If you’ve had any operational experience with distributed transaction systems before, you may be wondering what happens if the client crashes or otherwise fails to proceed to phase 3 leaving the transactions in-doubt in the ledger. In this case funds are not automatically reclaimed. The funds themselves provide the incentive for clients to complete transactions.

We argue that a client who crashes indefinitely is equivalent to a client who lost his private key, which prevents him from spending the corresponding UTXOs. Furthermore, any entity in the system, for example a validator in exchange for a fee, can fill in for the client to create an unlock transaction, as all necessary information is gossiped.

Scalable BFT-consensus with Omnicon

OmniLedger builds on the ByzCoin Byzantine consensus scheme, which uses collective signing (CoSi) to make PBFT more scalable. ByzCoin distributes blocks using multicast trees for performance, and falls back to a less-scalable star topology for fault tolerance.

Omnicon trades-off some of ByzCoin’s high scalability to achieve better fault tolerance without resorting to a PBFT like all-to-all communication pattern:

During the setup of OmniLedger in an epoch, the generated randomness is not only used to assign validators to shards, but also to assign them evenly to groups within a shard…. At the beginning of an Omnicon roundtrip, the protocol leader randomly selects one of the validators in each group to the group leader, who is responsible for managing communication between the protocol leader and the respective group members.

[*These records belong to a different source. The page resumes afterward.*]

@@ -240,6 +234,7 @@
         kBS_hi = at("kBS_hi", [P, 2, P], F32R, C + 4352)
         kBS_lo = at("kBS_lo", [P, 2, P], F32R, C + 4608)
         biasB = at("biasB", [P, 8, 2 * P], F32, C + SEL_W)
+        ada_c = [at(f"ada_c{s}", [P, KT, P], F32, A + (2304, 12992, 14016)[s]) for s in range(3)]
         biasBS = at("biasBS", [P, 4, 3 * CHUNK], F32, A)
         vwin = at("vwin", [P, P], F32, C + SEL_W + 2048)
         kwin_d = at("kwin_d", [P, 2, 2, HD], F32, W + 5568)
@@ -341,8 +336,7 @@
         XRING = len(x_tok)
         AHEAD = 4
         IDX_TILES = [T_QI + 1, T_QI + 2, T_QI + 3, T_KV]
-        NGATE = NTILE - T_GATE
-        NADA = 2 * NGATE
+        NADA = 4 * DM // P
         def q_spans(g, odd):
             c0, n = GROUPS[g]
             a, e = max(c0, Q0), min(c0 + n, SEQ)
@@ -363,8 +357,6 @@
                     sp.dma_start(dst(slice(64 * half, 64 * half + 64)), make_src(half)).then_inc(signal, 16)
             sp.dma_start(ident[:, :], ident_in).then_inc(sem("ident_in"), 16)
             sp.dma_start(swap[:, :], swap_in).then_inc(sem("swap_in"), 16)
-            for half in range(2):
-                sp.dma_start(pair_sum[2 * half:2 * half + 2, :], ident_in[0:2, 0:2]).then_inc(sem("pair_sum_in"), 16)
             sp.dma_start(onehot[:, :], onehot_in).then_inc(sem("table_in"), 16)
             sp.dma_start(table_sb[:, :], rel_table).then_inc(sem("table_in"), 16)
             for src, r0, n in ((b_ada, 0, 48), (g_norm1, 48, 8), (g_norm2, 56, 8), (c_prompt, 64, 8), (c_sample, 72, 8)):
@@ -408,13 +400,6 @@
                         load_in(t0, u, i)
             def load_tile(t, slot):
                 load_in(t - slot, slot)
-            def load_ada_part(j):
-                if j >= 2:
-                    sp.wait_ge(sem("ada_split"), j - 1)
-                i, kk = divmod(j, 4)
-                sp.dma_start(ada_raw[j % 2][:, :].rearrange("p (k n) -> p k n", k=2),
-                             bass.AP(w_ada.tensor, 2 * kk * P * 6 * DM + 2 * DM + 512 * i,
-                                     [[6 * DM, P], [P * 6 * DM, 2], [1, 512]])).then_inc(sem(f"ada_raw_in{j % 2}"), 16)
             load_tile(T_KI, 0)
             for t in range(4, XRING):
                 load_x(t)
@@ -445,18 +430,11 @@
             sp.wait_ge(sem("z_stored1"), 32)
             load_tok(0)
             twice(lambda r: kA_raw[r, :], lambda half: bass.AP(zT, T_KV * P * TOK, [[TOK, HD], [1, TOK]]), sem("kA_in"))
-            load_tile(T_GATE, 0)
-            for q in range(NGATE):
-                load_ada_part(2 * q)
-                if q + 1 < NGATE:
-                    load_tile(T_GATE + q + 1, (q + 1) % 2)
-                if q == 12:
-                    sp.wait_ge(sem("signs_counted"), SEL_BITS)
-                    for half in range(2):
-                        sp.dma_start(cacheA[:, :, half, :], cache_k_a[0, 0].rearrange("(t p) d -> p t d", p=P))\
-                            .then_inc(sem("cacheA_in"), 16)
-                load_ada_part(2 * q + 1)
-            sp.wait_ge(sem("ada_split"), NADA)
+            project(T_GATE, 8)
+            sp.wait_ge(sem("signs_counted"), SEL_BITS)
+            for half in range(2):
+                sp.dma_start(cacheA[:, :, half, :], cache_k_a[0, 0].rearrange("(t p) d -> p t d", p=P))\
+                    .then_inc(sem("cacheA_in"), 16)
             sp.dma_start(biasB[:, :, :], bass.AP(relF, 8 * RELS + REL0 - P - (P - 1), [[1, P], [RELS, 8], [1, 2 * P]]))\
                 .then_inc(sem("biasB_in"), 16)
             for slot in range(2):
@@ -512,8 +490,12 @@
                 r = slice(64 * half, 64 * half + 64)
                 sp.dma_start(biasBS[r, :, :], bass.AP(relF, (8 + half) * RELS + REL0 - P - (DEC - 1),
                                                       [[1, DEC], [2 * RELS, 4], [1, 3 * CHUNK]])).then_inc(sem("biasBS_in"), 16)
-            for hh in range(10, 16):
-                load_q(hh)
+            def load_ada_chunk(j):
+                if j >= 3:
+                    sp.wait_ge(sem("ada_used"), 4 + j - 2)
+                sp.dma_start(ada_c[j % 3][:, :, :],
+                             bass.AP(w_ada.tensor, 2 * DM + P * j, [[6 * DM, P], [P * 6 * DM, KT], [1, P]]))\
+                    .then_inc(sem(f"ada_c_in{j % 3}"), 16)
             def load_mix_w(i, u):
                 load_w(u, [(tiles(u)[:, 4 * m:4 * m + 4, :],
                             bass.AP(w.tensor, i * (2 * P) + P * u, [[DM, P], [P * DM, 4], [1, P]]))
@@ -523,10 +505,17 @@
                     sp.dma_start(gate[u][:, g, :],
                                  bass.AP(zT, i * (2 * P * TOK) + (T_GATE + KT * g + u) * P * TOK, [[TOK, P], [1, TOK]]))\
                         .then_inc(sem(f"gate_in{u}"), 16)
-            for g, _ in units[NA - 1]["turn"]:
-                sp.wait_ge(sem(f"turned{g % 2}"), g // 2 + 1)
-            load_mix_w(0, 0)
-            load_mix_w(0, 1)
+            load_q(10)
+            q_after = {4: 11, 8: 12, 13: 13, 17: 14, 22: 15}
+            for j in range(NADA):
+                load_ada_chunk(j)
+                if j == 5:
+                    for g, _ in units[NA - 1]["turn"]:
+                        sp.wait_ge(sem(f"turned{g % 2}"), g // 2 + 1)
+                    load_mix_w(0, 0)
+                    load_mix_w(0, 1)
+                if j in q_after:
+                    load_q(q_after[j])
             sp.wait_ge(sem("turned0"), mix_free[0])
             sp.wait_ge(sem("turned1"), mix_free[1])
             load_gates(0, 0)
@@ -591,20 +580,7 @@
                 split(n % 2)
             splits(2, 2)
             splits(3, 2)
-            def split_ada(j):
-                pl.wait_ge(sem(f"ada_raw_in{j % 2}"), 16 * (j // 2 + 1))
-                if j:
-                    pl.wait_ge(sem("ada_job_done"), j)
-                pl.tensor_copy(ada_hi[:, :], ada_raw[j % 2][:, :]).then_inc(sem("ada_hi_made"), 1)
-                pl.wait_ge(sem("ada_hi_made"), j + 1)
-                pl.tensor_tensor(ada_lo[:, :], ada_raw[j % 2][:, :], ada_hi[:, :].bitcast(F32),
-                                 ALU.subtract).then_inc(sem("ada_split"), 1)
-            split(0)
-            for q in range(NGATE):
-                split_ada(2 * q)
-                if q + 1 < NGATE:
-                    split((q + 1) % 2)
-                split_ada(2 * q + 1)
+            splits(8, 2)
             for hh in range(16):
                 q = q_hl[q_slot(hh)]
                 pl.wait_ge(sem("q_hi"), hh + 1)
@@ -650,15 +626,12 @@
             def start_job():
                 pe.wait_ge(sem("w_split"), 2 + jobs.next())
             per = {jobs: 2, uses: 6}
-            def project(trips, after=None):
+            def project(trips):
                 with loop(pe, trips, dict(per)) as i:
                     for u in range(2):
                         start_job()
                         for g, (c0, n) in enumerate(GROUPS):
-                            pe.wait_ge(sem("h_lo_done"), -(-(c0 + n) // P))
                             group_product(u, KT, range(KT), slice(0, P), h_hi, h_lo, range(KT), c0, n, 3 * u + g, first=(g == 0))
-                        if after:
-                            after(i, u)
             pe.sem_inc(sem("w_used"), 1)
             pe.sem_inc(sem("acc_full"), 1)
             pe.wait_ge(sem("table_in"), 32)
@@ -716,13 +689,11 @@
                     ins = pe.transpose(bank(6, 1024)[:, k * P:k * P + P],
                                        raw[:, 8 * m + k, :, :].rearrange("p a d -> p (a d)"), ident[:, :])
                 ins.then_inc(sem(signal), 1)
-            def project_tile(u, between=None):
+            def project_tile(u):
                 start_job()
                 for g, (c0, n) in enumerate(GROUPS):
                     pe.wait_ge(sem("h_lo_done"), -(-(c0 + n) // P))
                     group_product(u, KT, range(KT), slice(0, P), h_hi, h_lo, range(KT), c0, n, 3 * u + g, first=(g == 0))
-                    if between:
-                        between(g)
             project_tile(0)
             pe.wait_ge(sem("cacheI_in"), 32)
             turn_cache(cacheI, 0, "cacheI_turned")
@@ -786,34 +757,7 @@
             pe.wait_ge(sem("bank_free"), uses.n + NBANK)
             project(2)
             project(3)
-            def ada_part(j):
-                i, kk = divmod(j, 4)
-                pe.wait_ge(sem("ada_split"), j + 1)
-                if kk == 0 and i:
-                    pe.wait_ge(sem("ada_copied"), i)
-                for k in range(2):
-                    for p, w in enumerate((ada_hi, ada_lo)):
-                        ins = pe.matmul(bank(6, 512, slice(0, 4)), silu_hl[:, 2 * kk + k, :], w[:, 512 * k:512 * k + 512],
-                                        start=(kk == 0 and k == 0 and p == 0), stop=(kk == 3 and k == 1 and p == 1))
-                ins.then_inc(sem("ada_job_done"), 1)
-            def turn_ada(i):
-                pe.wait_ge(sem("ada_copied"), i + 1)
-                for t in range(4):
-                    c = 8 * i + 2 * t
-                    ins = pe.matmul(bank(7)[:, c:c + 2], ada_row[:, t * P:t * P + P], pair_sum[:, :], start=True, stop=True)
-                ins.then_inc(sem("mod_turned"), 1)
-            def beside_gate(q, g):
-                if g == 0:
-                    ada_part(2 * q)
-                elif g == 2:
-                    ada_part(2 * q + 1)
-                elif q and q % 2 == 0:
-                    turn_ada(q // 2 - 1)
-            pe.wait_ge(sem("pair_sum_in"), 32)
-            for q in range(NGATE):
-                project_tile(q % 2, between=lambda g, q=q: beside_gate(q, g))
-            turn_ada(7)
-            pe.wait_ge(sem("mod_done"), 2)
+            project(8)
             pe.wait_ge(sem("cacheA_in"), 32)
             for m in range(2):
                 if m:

Transactions that don’t conflict can be committed in different blocks and safely processed in parallel. A block-based DAG in which each block can have multiple parents captures the concurrent processing of blocks. The metadata overhead of tracking causality is reduced by noting that UTXO dependencies are transitive, so we only need to track causality between blocks, not individual transactions within blocks.

Low latency transactions

For clients with frequent latency-sensitive low-value transactions, OmniLedger supports an optional “trust but verify” model. Optimistic validators process transaction quickly, and core validators subsequently verify the transactions again to provide finality and ensure verifiability.

As a result, some bad transactions might be committed but ultimately core validators verify all provisional commitments, detecting any inconsistencies and their culprits, which makes it possible to punish rogue validators and to compensate the defrauded customer for the damages.

Ledger pruning

Bitcoin’s blockchain grows by about 144MB per day, but next-generation systems with Visa-level throughput (e.g., 4000 tps, and 500 B/tx) can produce over 150GB per day. This is a problem if a new validator needs to download and process the entire ledger in order to bootstrap. So OmniLedger introduces stable checkpoint state blocks. At the end of an epoch, the shard’s leader stores the UTXOs in an ordered Merkle tree, and puts the Merkle tree’s root hash in the header of a state block. Validators run consensus on this block, and if approved it becomes the genesis block for the next epoch.

OmniLedger and Chainspace

Our approach is synergistic to Chainspace as we focus on an open scalable UTXO style DL (distributed ledger), whereas Chainspace focuses on sharded smart-contracts and small-scale shards that can be deployed only under weak adversaries (e.g., in a permissioned setting). As a result, combining OmniLedger and Chainspace has great potential to create an open, scalable, smart-contract platform that provides scalability and security under strong adversaries.